Katar’ın sorunu; İngiltere’nin onu kurduğu gün, yüzölçümü ve nüfus (11.570 kilometrekare ve BAE’nin toplam nüfusunun %10’u oranında olan 300.000 kişi) olarak çok küçük bir ülke haline getirmesidir. Nitekim Katar, komşu ülkelerle kıyaslandığında, Suudi Arabistan’ın yüzölçümü 185 kat, İran’ın yüzölçümü 142 kat ve Irak’ın yüzölçümü ise 37 kat daha büyüktür. Görünen o ki bu durum, Katar yöneticilerinde iki saplantının oluşmasına neden olmuştur:
1- İktidarı koruma saplantısı; zira onlar, kendilerinin sömürgeciliğin türetmesi olduklarını, halkın değerlerine sahip olmadıklarını ve sömürgeciliğin örtüsünün kalkmasıyla birlikte birkaç gün dışında iktidarda kalamayacaklarını biliyorlar. Bu nedenle onlar, Batı’nın kendilerinden duyduğu memnuniyeti sürdürmenin bir yolunu sağlayamıyorlar ve büyük bir özveriyle gönüllü olarak sömürgeciliğin projelerine hizmet ediyorlar ki belki de böylece iş sözleşmelerinin yenilenmesini kazanacaklar. Zira Dünya Kupası’na hazırlanmak için harcanan meblağların çoğunun özellikle Batılı ve İngiliz şirketlere gittiği açıktır.

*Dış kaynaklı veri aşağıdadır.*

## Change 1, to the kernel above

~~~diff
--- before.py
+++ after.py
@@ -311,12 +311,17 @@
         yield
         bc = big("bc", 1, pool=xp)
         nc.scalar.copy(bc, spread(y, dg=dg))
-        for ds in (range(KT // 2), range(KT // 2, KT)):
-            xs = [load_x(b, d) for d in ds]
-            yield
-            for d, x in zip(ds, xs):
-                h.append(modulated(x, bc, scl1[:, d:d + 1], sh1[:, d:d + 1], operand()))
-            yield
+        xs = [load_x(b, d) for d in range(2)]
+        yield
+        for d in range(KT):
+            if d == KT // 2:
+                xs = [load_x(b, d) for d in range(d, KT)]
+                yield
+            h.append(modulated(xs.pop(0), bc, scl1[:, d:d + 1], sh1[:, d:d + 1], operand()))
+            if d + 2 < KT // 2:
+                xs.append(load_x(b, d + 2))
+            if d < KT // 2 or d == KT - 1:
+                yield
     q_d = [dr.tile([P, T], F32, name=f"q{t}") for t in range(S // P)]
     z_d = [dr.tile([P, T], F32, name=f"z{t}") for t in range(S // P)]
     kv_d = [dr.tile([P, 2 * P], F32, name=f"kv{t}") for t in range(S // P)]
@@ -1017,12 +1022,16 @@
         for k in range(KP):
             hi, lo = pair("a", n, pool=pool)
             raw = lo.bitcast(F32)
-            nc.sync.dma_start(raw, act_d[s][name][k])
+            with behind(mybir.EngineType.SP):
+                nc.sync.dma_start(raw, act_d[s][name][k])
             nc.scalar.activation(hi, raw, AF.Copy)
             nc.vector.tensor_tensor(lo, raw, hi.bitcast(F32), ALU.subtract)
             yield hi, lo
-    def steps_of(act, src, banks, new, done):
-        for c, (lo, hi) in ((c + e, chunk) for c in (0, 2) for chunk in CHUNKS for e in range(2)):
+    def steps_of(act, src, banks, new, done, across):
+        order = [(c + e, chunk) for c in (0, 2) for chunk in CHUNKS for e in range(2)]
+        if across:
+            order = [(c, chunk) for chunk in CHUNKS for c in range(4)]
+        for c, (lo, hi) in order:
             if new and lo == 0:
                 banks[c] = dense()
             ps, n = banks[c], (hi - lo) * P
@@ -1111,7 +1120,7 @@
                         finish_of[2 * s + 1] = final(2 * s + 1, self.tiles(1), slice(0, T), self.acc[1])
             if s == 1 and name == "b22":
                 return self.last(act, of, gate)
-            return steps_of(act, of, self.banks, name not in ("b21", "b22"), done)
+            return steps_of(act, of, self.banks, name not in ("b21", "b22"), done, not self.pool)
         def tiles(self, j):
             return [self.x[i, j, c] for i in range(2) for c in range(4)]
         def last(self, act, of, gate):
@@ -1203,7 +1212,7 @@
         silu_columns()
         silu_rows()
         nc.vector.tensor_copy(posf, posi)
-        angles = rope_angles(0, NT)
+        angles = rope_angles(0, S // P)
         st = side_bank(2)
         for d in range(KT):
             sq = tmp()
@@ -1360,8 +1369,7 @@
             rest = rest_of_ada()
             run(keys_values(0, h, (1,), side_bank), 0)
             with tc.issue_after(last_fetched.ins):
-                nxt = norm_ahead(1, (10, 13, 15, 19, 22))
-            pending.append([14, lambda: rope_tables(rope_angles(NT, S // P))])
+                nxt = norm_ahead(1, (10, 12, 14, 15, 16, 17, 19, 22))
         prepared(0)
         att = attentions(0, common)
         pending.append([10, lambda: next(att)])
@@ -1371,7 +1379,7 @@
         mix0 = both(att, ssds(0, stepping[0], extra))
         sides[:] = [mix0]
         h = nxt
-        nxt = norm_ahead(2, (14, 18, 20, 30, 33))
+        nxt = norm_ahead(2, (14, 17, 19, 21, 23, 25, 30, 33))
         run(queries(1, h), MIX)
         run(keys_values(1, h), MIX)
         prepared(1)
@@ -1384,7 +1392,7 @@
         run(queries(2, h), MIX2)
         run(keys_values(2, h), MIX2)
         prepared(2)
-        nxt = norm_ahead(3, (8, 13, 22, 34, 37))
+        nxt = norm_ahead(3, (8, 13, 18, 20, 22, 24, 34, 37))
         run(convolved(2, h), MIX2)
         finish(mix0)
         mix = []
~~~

2- Çevre ülkelerden birinin kendilerini yutacağına dair korku saplantısı; zira Katar yöneticileri, devlet yüzölçümünün zayıflığının, insani potansiyellerinin ve coğrafi doğasının zayıflığının, ordusunu en güçlü şekilde donatsa bile güvenliğini kırılgan hale getirdiğini biliyorlar. Zira Irak’ın, yüzölçümü ve nüfus olarak Katar’dan 1.5 kat daha büyük olan Kuveyt’i birkaç saat içinde nasıl işgal ettiğini çok iyi hatırlıyorlar. Bu nedenle onlar, dünyada bir itibara ve güneşin altında da "saygın" bir koltuğa sahip olmak için çok büyük paralar harcayarak şöhretlerinin onlar için bir koruma olabileceğini ve kendilerini silip süpürmekten caydırabileceğini zannediyorlar.

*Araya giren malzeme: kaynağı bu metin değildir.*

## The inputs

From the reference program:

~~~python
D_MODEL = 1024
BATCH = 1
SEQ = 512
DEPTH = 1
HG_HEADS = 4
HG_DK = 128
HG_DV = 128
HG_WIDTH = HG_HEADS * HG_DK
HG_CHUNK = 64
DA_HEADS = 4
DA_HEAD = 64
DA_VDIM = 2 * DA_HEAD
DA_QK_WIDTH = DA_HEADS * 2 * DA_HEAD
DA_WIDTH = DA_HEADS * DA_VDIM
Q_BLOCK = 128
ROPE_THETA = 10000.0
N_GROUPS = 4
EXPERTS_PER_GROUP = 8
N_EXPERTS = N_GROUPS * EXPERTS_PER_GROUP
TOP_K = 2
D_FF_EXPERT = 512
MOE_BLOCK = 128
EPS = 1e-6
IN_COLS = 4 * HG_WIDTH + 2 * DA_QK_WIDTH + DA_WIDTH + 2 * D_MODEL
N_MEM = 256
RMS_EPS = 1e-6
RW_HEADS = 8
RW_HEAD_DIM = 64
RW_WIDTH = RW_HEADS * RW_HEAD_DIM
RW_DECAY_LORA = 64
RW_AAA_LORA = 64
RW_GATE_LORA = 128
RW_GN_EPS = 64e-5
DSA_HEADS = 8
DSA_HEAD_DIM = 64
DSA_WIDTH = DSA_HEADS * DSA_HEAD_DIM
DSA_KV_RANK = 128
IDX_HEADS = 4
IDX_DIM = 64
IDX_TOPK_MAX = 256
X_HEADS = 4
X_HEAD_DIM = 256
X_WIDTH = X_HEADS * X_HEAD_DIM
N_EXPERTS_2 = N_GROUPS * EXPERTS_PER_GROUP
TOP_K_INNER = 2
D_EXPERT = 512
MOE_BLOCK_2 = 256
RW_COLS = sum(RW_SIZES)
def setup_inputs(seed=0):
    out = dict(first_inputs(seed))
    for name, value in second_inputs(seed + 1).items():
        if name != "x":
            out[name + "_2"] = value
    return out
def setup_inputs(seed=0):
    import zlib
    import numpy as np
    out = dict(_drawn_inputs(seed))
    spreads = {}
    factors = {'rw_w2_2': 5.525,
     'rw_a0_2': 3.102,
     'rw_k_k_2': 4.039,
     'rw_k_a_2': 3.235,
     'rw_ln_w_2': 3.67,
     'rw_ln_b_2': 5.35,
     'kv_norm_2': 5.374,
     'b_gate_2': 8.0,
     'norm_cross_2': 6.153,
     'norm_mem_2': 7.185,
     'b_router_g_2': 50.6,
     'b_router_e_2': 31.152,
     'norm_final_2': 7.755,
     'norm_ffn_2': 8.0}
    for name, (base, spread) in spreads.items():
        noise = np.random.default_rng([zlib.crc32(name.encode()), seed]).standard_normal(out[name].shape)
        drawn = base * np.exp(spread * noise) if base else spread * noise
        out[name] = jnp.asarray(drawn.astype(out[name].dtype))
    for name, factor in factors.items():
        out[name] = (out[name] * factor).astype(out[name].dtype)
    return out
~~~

Ancak onlar, ne kadar harcama yaparlarsa yapsınlar, ne kadar silahlanırlarsa silahlansınlar ve ne kadar savurganlık yaparlarsa yapsınlar, bunun onlara şunları sağlamayacağını bilmiyorlar:
- Sömürgeciden bir korumanın olmayacağı; işte bizler Batı’nın, din, ırk ve tarih olarak ortak olduğu Ukrayna’yı savunmak için tek bir asker dahi seferber etmediğini ve sadece bazı silahlar göndermekle yetindiğini görmekteyiz. Yani Batı’nın lisanı hali şunu söylüyor; sen ve halkın gidin savaşın, bizler burada oturacağız.
- Allah’ın izniyle yakında kurulacak olan Hilafet Devleti’nden de bir korumanın olmayacağı; zira Hilafet Devleti, bölgeyi silip süpürecek ve bu yozlaşmış tahtları göz açıp kapayıncaya kadar ortadan kaldıracaktır.
Son olarak diyorum ki; Müslümanlar, mübah bile olsa oyun ve eğlence için yaratılmamışlardır. Evet, biraz oyun ve eğlenceyle nefsi rahatlatmak caizdir ancak bu, asıl olmamalı, ciddi işler pahasına olmamalı ve haram olan şeylere bulaşılmamalıdır.